I am in love. Again. Fallen head over heels...for a new work in progress.
I feel bad for my struggling marriages to my other Works in Progress. While this new love is still fresh, new, with no insurmountable flaws, my other marriages languish.
I have so many projects that have reached the murky part of marriage where the kids are young, I'm tired all the time, and just facing the day can seem beyond my capabilities. The house is messy, the meals are just barely nutritious, and yet my WIP wives call for me from their separate homes in my head. Sometimes in whispers, or whimpers, or screams.
I try to tend to them all, hoping that someday they'll somehow resolve themselves, their plots unwind, the corners of their psyches revealed in the sudden illumination of the miraculous words: THE END. And all without too much work on my part.

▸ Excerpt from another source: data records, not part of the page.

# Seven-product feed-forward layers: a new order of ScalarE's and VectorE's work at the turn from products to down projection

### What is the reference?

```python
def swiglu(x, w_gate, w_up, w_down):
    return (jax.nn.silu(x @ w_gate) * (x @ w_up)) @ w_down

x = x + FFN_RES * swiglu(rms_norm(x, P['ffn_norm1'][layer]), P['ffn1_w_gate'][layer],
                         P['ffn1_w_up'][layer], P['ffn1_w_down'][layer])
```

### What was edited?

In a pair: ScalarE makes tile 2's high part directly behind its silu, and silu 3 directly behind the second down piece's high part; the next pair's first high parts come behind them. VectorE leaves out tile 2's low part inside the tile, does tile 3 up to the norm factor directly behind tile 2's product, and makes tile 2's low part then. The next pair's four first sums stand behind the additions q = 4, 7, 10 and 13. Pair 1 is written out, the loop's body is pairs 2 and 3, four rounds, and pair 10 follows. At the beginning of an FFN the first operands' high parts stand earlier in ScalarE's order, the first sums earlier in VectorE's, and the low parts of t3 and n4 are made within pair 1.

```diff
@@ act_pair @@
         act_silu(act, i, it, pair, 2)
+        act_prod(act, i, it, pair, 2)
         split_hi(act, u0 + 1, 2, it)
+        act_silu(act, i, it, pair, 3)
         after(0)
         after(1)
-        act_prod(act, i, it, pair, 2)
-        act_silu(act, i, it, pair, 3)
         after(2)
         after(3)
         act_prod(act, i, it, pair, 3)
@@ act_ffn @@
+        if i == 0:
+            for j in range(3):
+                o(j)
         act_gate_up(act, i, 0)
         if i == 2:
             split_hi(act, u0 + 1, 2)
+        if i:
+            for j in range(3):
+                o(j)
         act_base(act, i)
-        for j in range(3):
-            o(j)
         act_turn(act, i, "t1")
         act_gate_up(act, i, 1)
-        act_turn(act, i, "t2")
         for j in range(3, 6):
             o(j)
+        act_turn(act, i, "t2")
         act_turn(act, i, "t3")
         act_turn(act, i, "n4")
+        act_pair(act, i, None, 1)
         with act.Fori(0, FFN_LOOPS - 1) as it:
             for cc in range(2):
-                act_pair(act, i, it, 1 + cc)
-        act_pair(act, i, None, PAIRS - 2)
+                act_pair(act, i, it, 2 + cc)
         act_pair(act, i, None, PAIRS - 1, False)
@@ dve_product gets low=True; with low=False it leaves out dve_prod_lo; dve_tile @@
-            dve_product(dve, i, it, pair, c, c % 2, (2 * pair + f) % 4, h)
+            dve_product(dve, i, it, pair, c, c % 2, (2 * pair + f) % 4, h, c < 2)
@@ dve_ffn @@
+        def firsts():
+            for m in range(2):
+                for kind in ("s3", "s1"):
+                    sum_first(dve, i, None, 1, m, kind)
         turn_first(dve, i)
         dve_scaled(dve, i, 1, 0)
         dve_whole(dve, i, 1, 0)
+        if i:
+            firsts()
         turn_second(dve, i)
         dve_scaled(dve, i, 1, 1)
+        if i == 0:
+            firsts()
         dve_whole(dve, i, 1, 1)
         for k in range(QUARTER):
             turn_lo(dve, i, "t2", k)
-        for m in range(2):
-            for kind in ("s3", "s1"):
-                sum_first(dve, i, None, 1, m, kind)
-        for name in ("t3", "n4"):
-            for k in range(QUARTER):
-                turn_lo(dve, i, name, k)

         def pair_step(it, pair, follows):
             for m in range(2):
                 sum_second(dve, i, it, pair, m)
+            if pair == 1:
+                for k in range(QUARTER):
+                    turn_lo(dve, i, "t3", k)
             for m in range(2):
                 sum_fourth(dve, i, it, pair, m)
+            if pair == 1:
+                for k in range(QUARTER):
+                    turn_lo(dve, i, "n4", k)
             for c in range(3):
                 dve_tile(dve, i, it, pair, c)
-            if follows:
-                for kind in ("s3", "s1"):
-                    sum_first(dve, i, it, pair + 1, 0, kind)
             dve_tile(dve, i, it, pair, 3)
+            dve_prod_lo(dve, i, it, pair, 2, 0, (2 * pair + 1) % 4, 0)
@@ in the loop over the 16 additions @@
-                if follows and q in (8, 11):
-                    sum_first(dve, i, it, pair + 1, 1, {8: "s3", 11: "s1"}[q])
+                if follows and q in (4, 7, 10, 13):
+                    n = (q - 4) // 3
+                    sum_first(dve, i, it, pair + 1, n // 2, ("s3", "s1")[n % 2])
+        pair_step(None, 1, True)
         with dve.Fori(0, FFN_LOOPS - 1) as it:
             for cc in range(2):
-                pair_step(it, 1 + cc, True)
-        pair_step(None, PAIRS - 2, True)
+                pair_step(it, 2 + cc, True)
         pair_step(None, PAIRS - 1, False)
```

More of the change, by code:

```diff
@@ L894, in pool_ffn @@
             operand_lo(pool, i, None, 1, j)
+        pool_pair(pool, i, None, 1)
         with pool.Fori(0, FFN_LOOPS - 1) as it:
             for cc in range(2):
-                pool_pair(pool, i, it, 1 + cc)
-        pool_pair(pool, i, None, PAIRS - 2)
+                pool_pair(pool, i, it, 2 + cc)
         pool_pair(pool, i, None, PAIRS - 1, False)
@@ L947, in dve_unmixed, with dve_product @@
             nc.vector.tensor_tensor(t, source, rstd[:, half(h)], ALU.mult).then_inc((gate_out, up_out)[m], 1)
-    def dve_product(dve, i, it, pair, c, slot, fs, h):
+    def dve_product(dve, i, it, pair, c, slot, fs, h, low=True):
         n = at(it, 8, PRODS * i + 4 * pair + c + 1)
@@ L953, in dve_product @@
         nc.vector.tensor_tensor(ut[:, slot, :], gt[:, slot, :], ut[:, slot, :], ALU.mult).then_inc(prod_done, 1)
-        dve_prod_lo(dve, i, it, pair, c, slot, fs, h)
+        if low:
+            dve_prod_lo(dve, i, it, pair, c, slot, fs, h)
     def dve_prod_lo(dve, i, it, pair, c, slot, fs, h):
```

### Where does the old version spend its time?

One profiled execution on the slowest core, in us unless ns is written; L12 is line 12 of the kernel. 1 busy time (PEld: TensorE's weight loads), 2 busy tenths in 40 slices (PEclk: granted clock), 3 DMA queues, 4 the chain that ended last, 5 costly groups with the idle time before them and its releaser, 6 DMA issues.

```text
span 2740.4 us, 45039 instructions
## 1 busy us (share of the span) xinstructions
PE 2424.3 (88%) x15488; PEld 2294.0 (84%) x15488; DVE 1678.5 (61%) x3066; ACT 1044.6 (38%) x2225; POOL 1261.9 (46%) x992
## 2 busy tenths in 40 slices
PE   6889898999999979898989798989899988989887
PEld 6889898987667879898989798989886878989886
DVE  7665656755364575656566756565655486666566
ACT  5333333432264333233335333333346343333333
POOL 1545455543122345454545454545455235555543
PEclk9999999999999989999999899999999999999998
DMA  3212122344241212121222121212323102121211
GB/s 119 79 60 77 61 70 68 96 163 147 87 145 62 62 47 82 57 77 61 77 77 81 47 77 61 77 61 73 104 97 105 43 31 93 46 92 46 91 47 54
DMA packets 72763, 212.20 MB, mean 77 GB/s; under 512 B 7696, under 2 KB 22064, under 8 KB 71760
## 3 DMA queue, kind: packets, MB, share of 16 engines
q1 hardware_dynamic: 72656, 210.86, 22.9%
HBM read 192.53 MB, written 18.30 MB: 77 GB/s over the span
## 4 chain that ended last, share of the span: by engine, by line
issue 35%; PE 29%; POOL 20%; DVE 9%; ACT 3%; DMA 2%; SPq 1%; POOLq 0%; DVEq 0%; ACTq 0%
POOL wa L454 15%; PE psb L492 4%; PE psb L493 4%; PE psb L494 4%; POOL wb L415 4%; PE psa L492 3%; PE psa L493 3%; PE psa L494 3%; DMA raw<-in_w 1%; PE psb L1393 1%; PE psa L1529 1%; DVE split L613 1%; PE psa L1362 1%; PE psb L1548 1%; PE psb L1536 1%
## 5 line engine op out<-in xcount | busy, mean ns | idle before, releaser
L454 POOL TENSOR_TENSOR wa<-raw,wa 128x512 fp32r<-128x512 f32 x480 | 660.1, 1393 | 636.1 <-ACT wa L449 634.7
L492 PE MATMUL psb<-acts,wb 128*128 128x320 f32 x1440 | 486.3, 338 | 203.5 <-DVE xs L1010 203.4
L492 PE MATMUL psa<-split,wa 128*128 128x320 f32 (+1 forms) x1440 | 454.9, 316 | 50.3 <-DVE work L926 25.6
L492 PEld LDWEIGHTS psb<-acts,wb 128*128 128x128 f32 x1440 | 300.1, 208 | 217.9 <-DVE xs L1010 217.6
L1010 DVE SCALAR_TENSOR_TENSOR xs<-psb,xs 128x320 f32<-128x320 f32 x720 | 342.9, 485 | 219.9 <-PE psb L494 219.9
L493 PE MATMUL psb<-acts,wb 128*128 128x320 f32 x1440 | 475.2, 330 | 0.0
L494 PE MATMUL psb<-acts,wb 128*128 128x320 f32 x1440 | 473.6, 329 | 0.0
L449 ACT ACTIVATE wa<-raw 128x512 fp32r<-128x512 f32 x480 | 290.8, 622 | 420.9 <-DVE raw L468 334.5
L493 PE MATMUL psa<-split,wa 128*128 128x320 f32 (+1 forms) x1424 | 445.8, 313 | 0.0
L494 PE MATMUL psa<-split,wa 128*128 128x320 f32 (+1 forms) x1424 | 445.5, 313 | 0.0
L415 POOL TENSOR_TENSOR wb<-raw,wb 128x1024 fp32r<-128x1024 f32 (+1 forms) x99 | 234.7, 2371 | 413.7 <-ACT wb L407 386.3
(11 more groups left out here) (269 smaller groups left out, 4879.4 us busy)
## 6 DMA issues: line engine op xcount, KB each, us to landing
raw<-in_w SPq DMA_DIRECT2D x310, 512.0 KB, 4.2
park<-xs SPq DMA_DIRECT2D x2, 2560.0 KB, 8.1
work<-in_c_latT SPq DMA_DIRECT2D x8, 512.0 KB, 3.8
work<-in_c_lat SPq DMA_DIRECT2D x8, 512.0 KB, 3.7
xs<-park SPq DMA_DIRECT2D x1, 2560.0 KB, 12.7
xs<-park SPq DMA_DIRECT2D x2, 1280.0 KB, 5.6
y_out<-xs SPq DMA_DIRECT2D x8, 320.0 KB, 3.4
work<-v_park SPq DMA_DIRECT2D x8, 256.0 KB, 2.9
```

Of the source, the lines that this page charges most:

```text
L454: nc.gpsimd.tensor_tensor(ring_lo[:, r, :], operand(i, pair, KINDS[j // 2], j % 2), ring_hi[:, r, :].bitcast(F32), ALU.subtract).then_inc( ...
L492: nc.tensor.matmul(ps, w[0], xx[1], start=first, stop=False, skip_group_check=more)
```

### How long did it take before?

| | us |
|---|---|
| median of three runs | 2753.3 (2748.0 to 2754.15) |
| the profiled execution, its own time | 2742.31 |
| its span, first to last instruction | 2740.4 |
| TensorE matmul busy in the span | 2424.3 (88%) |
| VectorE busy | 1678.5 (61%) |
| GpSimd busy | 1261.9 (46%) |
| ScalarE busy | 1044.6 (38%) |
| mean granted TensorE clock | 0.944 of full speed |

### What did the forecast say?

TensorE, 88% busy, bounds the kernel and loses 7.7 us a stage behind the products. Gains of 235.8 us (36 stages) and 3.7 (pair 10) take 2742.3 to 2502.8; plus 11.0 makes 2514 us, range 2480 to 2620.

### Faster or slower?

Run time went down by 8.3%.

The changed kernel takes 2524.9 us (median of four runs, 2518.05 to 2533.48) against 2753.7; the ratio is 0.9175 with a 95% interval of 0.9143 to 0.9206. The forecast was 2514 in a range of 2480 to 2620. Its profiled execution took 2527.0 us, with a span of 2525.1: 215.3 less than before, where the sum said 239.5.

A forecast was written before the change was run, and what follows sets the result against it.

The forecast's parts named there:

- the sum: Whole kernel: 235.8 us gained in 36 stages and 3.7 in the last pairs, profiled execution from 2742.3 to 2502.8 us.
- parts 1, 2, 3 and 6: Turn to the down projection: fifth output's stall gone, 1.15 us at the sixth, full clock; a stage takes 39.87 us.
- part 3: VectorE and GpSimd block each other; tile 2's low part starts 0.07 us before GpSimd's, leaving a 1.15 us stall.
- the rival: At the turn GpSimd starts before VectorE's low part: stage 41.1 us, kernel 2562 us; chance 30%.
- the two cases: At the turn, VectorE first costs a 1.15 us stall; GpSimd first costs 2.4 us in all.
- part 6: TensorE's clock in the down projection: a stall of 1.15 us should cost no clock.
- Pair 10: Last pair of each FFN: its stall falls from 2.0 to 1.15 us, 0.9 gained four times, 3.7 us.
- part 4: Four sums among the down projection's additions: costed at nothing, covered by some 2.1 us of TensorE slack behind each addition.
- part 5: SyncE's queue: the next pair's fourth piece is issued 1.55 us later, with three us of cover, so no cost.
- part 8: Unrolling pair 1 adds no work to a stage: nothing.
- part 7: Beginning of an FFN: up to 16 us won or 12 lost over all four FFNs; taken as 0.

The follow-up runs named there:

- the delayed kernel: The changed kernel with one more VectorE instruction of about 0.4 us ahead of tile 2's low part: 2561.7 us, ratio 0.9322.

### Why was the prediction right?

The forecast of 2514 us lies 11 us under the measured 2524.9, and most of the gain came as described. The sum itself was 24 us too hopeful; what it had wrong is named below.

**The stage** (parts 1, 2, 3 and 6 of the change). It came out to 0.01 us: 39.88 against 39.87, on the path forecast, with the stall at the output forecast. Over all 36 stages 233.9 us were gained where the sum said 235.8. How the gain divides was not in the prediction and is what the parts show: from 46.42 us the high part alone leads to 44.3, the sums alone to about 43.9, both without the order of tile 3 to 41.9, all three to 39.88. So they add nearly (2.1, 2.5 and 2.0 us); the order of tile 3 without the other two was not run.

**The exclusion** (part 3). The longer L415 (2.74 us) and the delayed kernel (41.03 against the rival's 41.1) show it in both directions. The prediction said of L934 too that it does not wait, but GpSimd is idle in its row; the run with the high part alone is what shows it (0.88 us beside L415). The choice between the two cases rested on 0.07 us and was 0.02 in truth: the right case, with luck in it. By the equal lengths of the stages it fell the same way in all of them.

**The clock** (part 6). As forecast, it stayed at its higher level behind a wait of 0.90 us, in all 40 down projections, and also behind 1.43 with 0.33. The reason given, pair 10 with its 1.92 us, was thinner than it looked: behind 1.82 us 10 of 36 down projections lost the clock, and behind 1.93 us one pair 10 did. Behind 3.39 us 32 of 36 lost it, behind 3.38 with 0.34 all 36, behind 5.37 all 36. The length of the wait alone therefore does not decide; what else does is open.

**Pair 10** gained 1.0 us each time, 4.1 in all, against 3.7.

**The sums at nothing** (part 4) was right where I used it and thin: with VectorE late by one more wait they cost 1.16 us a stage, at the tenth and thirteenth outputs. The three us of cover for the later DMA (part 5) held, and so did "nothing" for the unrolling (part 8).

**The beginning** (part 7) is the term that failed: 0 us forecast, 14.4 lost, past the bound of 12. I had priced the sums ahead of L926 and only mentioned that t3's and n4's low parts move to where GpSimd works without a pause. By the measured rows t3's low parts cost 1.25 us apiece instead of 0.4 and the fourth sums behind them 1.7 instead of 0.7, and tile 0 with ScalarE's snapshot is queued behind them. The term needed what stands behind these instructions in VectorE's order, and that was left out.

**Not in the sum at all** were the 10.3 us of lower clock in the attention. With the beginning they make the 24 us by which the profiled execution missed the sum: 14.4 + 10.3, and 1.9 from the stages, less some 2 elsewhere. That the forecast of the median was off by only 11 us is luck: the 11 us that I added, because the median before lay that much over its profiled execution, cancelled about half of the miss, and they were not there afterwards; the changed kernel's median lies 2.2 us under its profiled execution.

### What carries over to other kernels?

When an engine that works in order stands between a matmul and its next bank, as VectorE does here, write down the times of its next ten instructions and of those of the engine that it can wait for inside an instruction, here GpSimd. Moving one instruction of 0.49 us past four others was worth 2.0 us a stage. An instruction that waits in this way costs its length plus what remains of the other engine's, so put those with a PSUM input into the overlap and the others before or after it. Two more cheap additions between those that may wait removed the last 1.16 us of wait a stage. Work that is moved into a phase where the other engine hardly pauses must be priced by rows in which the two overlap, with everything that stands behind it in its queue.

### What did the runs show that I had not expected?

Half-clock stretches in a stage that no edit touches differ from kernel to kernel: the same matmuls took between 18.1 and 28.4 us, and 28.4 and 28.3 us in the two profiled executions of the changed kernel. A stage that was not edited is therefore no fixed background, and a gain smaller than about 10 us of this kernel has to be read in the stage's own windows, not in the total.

Finally I can't take their nagging any more and have to take a break. I take a walk. I find the club where all the sexy new ideas hang out. I think, "I'm just going to peek. Just a little. It won't hurt to see what else is out there."
And then it happens again. I see that little story idea, or a character peeps at me through her lashes and I fall hard. I am putty in their hands. And after a whirlwind courtship, I am married. Again. And before I know it, another corner of my brain has a house and a fence and a pregnant work in progress begging me to just FINISH the dang thing so she can have this baby. I won't tell you how long some of these WIP wives have been pregnant. It's indecent. And embarrassing.
I know that eventually all these WIPs will give birth. They may be barefoot and pregnant for a decade, but eventually, they will share our efforts with the world. Maybe. If I can stop letting myself be tempted by the easy bride.